* [Work item]: Output range, inclusive: from the line containing "The near version's band" to the line containing "The PSUM page". Restate those lines from the data below word for word and only those.

* [Data section]:
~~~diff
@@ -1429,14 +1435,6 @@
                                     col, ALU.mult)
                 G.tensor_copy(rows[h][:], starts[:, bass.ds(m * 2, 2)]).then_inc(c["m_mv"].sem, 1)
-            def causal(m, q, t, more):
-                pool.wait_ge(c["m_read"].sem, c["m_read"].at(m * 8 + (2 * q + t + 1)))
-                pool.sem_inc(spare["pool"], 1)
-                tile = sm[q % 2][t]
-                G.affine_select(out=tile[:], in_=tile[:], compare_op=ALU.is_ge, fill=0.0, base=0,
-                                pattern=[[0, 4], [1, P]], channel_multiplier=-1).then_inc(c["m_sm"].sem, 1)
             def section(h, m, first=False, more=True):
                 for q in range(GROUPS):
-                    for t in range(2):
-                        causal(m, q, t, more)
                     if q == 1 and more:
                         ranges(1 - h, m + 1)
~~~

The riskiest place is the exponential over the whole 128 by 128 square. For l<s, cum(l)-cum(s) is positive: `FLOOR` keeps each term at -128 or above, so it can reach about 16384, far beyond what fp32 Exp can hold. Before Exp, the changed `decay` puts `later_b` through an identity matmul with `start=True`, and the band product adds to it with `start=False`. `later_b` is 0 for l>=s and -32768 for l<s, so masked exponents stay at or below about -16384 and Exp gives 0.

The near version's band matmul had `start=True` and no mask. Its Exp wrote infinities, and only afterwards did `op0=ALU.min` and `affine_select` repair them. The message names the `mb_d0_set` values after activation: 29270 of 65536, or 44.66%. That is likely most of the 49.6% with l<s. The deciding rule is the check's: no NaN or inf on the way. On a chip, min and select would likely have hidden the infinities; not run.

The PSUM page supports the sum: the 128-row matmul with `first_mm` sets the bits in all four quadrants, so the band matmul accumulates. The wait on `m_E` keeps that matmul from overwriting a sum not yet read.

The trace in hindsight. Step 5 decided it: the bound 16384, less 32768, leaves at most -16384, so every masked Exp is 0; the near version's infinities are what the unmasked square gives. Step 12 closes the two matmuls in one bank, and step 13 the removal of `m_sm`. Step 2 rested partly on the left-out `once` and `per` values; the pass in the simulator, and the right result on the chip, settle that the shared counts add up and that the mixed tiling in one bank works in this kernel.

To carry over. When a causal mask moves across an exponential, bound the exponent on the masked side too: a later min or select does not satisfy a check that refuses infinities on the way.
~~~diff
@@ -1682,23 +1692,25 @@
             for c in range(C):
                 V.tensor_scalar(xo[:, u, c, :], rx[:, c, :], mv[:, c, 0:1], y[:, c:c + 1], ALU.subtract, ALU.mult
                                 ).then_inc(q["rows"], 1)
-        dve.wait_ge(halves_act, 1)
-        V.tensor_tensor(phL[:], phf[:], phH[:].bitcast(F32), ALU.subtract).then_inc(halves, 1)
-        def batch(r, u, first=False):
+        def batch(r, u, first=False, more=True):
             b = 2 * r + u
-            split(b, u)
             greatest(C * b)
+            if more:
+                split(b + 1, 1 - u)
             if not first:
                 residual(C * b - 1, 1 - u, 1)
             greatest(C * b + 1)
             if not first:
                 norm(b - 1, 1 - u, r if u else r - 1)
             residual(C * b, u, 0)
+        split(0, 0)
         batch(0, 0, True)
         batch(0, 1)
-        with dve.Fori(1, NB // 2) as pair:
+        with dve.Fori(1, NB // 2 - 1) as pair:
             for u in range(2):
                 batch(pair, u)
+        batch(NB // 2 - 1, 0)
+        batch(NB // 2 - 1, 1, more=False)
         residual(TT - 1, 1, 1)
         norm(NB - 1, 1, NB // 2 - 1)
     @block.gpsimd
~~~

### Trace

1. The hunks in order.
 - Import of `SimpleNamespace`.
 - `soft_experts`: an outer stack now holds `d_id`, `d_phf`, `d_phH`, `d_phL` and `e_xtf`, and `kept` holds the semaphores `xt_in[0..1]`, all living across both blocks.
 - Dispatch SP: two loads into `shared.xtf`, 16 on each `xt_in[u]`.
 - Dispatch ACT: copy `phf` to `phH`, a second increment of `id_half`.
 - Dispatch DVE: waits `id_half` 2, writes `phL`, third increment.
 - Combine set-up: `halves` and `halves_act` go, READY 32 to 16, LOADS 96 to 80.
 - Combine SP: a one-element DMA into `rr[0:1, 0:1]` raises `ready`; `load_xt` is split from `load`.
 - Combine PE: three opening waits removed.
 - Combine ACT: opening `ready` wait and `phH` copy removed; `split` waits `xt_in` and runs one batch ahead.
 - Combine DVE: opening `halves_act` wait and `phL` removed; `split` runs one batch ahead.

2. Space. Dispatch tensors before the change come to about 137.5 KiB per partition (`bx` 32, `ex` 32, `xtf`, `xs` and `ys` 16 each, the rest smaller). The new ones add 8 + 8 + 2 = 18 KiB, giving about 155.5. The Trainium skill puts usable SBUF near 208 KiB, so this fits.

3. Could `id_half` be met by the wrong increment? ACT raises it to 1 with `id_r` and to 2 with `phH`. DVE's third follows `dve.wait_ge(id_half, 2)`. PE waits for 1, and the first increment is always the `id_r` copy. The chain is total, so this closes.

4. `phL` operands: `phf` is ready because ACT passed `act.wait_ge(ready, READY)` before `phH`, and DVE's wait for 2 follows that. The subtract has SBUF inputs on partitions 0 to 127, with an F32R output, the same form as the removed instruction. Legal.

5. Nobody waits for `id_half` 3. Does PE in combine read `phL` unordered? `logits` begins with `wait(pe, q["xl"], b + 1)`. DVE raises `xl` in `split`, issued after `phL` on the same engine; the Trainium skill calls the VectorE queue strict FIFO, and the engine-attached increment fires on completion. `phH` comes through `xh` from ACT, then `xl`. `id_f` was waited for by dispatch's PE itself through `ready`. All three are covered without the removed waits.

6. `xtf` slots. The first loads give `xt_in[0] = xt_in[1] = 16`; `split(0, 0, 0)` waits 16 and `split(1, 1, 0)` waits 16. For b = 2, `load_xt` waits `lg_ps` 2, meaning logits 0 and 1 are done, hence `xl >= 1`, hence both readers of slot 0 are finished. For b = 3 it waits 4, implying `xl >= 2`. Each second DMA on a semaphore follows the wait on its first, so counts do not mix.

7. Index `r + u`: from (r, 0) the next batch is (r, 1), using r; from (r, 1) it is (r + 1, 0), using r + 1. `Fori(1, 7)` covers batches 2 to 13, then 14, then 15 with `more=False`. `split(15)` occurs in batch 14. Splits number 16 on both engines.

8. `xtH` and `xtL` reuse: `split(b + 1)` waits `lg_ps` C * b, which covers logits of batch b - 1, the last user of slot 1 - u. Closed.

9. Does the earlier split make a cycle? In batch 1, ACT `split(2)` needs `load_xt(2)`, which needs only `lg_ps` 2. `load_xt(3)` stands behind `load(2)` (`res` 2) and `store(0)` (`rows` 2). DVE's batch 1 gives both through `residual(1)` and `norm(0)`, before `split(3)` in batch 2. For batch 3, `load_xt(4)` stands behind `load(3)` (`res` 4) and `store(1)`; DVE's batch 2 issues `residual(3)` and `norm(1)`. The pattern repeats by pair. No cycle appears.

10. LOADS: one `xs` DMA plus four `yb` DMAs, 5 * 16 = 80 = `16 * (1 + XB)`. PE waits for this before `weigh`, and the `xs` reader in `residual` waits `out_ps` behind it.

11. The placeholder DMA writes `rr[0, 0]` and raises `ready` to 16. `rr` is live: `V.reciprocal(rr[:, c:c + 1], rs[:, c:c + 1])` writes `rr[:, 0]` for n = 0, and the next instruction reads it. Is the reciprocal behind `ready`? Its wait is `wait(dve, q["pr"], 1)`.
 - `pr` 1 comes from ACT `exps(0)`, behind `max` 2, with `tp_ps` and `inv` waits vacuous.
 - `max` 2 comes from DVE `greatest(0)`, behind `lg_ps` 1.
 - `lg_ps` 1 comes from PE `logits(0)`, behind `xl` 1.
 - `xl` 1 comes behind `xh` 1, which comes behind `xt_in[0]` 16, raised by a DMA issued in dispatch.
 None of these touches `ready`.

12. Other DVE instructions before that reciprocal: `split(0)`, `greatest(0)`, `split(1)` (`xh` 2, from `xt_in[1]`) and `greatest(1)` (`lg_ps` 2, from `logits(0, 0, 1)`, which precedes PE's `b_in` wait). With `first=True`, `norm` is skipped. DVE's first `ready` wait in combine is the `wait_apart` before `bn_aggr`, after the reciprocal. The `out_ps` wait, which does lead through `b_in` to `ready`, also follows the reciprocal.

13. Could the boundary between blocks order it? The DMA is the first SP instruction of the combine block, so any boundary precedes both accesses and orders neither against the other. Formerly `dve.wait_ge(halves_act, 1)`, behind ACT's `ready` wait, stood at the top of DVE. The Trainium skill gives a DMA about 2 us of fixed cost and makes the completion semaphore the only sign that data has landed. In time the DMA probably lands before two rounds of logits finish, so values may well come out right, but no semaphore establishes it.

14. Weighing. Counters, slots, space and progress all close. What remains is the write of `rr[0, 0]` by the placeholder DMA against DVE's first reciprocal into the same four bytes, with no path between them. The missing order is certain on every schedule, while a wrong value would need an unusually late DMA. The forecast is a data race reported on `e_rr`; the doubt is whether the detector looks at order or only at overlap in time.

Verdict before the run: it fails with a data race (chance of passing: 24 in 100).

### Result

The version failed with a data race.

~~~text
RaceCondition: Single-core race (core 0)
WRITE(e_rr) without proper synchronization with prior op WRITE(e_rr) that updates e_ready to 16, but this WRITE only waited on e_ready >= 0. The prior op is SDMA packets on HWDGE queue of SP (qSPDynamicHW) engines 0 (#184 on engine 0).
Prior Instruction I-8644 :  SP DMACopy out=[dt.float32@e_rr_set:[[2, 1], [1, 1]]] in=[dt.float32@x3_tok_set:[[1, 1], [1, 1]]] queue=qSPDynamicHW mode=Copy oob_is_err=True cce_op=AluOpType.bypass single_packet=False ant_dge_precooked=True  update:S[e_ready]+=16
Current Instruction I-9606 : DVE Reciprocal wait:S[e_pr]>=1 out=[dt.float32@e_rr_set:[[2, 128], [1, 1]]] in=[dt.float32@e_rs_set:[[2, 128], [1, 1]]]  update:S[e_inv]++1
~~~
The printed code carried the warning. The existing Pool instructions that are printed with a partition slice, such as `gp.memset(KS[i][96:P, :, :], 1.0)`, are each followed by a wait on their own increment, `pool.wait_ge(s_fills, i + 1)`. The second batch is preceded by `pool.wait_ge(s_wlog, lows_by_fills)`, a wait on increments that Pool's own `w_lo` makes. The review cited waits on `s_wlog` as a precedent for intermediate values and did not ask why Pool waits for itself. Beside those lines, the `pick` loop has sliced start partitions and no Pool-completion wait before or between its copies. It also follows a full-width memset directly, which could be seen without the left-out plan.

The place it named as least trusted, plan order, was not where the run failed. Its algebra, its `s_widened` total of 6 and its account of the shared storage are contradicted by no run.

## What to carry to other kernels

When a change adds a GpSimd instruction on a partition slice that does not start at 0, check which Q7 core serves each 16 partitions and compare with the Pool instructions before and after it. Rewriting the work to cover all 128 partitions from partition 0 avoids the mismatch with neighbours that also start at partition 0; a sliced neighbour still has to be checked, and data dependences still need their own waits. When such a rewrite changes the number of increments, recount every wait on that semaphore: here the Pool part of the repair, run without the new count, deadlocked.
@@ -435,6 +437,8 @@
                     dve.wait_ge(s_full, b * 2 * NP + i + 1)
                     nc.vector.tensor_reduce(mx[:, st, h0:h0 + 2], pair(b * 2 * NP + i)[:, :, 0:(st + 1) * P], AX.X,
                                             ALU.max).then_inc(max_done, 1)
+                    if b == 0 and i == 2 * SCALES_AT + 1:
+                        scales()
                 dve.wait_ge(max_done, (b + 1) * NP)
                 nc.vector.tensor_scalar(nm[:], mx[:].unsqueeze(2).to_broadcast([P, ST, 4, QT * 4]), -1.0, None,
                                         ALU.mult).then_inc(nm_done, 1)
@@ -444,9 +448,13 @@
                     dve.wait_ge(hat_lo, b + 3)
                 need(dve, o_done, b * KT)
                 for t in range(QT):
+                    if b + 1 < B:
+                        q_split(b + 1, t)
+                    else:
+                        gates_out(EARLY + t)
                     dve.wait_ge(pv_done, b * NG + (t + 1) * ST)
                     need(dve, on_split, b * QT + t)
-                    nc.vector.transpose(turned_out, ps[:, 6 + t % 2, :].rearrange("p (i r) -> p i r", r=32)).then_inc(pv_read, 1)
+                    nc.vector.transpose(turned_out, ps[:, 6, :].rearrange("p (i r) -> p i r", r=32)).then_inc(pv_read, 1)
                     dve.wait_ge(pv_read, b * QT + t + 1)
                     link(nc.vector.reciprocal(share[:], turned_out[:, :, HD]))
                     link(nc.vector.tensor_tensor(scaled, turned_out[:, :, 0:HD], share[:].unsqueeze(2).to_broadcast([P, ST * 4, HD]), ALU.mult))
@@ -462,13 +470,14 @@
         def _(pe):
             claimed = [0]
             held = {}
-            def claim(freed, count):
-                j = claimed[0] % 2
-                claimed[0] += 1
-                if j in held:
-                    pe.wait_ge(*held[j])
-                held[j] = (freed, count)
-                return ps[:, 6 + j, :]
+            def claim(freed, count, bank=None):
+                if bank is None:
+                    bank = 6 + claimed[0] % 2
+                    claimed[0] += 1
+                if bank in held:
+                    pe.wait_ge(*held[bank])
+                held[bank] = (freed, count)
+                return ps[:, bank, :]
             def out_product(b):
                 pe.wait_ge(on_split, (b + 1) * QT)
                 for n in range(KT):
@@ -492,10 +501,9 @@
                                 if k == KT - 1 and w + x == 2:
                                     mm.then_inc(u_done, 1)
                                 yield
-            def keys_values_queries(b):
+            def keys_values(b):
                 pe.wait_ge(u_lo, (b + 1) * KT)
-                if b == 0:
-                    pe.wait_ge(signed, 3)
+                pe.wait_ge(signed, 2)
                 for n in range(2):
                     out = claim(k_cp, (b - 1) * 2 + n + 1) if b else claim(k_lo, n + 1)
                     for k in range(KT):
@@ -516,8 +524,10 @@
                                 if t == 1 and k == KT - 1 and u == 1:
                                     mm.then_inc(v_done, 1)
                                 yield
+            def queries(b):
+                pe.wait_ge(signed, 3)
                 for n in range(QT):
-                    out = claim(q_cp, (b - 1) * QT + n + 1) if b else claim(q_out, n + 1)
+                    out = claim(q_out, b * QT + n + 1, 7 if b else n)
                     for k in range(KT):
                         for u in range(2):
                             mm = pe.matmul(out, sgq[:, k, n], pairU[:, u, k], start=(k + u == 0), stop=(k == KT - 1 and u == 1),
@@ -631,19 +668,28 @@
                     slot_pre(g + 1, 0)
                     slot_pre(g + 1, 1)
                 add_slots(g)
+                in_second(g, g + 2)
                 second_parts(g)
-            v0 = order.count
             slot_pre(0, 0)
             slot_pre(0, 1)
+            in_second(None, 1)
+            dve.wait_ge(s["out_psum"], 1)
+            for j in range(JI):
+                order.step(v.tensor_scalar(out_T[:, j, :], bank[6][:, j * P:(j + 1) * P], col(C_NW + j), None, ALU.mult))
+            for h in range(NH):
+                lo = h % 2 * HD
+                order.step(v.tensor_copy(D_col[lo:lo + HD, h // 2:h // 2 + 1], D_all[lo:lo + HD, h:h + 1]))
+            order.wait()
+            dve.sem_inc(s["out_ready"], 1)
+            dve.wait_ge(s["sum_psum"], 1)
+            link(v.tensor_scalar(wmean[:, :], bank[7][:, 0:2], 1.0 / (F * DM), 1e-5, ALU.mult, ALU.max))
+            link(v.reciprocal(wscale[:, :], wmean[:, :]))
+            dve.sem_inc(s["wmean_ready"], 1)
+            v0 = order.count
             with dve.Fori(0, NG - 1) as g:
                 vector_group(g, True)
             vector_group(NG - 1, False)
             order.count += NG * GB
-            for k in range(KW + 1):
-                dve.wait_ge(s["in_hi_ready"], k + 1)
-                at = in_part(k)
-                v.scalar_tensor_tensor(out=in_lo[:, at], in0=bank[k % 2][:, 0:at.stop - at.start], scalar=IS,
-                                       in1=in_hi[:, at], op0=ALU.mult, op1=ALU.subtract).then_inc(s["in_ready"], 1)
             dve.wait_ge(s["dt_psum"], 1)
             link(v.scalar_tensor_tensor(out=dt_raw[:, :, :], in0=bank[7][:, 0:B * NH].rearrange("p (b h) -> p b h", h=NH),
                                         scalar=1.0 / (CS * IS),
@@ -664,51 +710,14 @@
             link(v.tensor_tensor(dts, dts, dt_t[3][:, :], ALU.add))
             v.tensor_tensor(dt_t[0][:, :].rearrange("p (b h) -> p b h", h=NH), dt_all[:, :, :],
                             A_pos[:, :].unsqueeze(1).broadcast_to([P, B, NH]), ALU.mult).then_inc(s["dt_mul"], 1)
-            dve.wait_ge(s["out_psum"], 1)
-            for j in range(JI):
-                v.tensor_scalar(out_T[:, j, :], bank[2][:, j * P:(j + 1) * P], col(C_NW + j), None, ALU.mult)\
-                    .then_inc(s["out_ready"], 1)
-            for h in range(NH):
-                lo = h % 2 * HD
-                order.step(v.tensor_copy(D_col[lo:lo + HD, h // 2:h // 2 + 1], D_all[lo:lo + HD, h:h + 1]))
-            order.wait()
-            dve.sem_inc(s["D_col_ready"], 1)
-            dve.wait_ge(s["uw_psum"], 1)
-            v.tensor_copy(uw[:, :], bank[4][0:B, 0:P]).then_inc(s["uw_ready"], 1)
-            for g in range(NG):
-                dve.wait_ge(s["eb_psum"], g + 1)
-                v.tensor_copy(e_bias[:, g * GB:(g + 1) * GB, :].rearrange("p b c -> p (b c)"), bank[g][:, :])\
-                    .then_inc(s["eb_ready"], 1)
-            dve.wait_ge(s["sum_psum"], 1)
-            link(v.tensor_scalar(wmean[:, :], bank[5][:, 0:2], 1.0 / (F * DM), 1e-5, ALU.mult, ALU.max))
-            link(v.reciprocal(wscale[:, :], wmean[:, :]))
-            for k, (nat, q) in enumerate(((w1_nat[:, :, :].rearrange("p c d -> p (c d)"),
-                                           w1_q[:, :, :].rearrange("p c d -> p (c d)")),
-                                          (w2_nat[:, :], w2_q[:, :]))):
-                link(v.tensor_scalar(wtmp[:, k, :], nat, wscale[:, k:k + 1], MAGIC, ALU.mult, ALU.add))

* [Exercise response]:
The near version's band matmul had `start=True` and no mask. Its Exp wrote infinities, and only afterwards did `op0=ALU.min` and `affine_select` repair them. The message names the `mb_d0_set` values after activation: 29270 of 65536, or 44.66%. That is likely most of the 49.6% with l<s. The deciding rule is the check's: no NaN or inf on the way. On a chip, min and select would likely have hidden the infinities; not run.

The PSUM page supports the sum: the 128-row matmul with `first_mm` sets the bits in all four quadrants, so the band matmul accumulates. The wait on `m_E` keeps that matmul from overwriting a sum not yet read.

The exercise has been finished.